I have been very fortunate throughout my life, actually one of the luckiest people alive, as I was raised by a God-fearing family that instilled in me the power of prayer plus strong grounding in hard work, honesty and loving thy neighbours, while dad was away in work-enforced exile to generate money for school fees.

I left a male-dominated society in Kenya and went to the US with an open mind, with no pre-conceived notions, and joined a liberal university dominated by women to study alongside some of the smartest minds I have ever met. Having fought against discrimination and the right to vote, the American women I studied with shielded me from racism.

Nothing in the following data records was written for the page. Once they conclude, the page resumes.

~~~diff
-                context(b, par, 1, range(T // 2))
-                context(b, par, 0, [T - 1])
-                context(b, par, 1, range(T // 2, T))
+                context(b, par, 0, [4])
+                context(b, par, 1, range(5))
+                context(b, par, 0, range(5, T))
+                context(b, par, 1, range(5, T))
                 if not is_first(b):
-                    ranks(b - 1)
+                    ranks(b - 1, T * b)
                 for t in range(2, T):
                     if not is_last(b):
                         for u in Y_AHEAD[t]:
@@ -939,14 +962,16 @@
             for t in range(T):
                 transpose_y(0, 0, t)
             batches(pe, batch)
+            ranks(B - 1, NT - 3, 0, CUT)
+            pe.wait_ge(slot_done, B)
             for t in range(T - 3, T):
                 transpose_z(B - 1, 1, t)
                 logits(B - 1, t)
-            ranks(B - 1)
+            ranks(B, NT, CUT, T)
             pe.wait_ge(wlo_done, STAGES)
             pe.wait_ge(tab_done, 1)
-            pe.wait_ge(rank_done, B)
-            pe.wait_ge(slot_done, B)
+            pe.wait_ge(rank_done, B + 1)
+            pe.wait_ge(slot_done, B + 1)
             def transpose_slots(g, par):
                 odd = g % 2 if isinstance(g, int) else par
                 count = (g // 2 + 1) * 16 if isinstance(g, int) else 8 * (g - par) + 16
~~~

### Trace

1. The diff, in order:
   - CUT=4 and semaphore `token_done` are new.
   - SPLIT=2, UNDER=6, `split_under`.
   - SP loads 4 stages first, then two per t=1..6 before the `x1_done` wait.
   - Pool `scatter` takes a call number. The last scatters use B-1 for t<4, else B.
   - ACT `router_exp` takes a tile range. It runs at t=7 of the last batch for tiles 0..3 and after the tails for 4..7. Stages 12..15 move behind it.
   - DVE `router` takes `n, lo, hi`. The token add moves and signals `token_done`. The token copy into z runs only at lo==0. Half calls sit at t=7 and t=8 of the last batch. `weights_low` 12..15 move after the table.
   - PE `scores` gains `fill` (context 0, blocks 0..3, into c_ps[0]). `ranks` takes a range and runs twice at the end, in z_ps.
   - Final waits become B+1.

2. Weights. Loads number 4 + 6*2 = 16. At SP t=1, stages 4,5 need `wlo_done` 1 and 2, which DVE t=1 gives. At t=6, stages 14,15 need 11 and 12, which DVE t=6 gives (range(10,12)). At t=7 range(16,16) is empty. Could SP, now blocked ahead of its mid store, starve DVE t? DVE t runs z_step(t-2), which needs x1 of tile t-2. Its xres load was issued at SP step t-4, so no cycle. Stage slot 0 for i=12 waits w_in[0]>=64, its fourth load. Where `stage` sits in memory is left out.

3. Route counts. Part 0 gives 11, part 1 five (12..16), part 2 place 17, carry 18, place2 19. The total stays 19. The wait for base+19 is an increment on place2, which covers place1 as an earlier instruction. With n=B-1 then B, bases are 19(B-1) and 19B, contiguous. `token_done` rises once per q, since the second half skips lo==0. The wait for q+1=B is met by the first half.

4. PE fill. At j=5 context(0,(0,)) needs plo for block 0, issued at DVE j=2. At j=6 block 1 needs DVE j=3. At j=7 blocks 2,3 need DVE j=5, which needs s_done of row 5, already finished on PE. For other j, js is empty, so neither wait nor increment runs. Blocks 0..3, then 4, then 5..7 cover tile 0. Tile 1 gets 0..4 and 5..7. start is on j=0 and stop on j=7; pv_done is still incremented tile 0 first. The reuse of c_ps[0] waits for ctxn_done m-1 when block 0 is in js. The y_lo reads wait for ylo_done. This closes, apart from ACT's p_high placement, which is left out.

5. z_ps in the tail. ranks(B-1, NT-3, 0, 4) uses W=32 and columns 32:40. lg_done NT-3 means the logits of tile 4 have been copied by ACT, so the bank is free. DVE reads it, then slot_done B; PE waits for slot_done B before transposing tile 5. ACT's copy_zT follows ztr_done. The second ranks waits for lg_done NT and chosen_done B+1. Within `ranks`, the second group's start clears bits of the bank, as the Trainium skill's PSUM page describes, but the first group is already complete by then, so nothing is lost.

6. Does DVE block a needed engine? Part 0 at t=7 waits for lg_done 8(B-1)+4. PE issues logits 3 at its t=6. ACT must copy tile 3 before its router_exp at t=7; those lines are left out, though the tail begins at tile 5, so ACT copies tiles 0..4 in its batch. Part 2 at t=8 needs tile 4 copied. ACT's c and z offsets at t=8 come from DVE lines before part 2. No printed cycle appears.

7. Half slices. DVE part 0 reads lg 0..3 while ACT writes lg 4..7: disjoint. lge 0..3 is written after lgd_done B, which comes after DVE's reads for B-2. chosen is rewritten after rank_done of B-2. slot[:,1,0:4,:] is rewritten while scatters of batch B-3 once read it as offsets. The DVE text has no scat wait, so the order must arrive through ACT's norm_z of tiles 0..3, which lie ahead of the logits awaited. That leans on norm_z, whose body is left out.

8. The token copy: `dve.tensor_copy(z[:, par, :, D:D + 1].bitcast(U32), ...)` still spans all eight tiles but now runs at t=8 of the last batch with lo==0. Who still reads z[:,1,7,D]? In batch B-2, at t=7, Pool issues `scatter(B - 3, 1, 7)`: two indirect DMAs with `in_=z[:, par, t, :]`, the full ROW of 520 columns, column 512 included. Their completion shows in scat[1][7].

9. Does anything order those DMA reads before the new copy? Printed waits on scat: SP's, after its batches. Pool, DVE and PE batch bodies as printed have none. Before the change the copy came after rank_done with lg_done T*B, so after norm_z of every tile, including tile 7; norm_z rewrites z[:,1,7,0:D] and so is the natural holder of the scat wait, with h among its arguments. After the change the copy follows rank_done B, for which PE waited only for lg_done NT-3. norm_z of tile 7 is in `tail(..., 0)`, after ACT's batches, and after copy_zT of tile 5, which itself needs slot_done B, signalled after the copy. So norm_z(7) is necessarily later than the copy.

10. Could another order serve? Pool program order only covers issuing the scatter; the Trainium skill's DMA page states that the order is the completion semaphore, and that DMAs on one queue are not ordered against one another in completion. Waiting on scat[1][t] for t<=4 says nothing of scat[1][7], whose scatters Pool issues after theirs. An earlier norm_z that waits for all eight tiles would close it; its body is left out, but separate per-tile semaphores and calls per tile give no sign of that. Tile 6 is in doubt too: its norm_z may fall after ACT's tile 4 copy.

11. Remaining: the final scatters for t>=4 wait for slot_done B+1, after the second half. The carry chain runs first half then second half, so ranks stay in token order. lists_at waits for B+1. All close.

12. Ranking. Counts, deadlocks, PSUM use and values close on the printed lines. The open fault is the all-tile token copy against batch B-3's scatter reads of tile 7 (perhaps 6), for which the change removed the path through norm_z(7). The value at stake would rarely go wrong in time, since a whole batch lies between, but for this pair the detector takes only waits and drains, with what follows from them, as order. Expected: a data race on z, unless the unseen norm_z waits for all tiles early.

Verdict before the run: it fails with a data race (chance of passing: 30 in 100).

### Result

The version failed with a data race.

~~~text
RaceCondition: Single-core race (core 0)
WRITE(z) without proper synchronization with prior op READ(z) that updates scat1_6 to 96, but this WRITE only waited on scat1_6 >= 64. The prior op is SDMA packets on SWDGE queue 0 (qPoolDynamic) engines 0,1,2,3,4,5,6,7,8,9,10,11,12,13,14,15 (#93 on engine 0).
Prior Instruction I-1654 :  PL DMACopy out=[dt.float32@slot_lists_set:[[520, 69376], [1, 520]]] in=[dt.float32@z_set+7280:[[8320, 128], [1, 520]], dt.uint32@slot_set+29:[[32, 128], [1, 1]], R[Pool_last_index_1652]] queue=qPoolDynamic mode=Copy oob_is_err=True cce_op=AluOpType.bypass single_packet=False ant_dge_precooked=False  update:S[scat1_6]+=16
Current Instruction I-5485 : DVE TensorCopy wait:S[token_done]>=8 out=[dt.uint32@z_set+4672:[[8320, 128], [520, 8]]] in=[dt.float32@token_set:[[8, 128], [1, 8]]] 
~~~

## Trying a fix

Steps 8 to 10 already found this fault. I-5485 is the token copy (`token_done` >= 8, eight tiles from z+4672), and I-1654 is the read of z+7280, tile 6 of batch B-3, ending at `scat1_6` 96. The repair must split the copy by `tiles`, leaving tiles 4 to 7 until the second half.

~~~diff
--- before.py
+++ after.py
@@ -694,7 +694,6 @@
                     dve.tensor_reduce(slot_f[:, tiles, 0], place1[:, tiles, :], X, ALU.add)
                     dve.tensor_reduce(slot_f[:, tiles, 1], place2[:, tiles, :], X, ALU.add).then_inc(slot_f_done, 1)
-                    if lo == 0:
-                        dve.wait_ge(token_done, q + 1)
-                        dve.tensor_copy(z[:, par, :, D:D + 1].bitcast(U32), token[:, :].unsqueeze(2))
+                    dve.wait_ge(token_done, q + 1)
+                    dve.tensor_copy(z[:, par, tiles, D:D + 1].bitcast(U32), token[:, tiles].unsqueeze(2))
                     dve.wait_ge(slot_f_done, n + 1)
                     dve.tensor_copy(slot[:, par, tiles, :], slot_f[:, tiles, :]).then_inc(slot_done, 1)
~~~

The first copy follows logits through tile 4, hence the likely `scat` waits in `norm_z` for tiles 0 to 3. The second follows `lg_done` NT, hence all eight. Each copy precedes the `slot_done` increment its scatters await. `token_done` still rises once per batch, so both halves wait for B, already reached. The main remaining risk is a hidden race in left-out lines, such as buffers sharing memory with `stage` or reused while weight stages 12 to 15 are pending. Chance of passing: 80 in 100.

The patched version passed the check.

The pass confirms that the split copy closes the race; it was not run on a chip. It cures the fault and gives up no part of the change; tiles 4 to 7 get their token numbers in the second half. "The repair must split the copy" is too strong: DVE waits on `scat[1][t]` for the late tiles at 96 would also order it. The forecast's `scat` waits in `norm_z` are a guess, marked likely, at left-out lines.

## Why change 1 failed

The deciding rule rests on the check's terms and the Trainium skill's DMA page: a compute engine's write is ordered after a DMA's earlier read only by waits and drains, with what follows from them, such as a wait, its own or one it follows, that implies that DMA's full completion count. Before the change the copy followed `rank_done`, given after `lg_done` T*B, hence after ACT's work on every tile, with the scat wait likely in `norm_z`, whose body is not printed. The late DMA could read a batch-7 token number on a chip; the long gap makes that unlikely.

I, therefore, escaped savage racism that Americans — black, white, and brown —are exposed to, because of scholarly company. Nevertheless, I have experienced racism outside the campus: on the train when sitting alone, as people wish not to share a compartment with me, which leaves me more comfortable, and when shopping, as people follow me around, which I do not let weigh me down at all.

Race relations are a hot, controversial topic in the US, UK, Europe and indeed the world at large. Comment.

Covid-19 pandemic has brought closer home the savage inequalities resulting from centuries of discrimination. On average, 60 per cent of those dying from this disease in the US are either black or brown, as well as poor white folks, exposing the moral fabric of American society.

We now must confront the beast of these existing inequalities caused by long-standing discrimination that is pure and simple brought about by human greed. None of us is safe from this social, cultural and economic pandemic unless we learn to share what we have. Refusal to share can only hasten our end.

What is your parting shot, Professor?

I just love life! I am extremely fortunate to have been raised by God-fearing parents and grandparents. We grew up loving one another and when I went to the US, I met a beautiful, loving, generous woman, Sibel, with whom we have built our careers. If I had not met her in the fall of 1997, I would not have learnt about American society, teamwork, and Economic Anthropology. I owe everything I am today to my wife and her family that offered me support and continue to do so to date.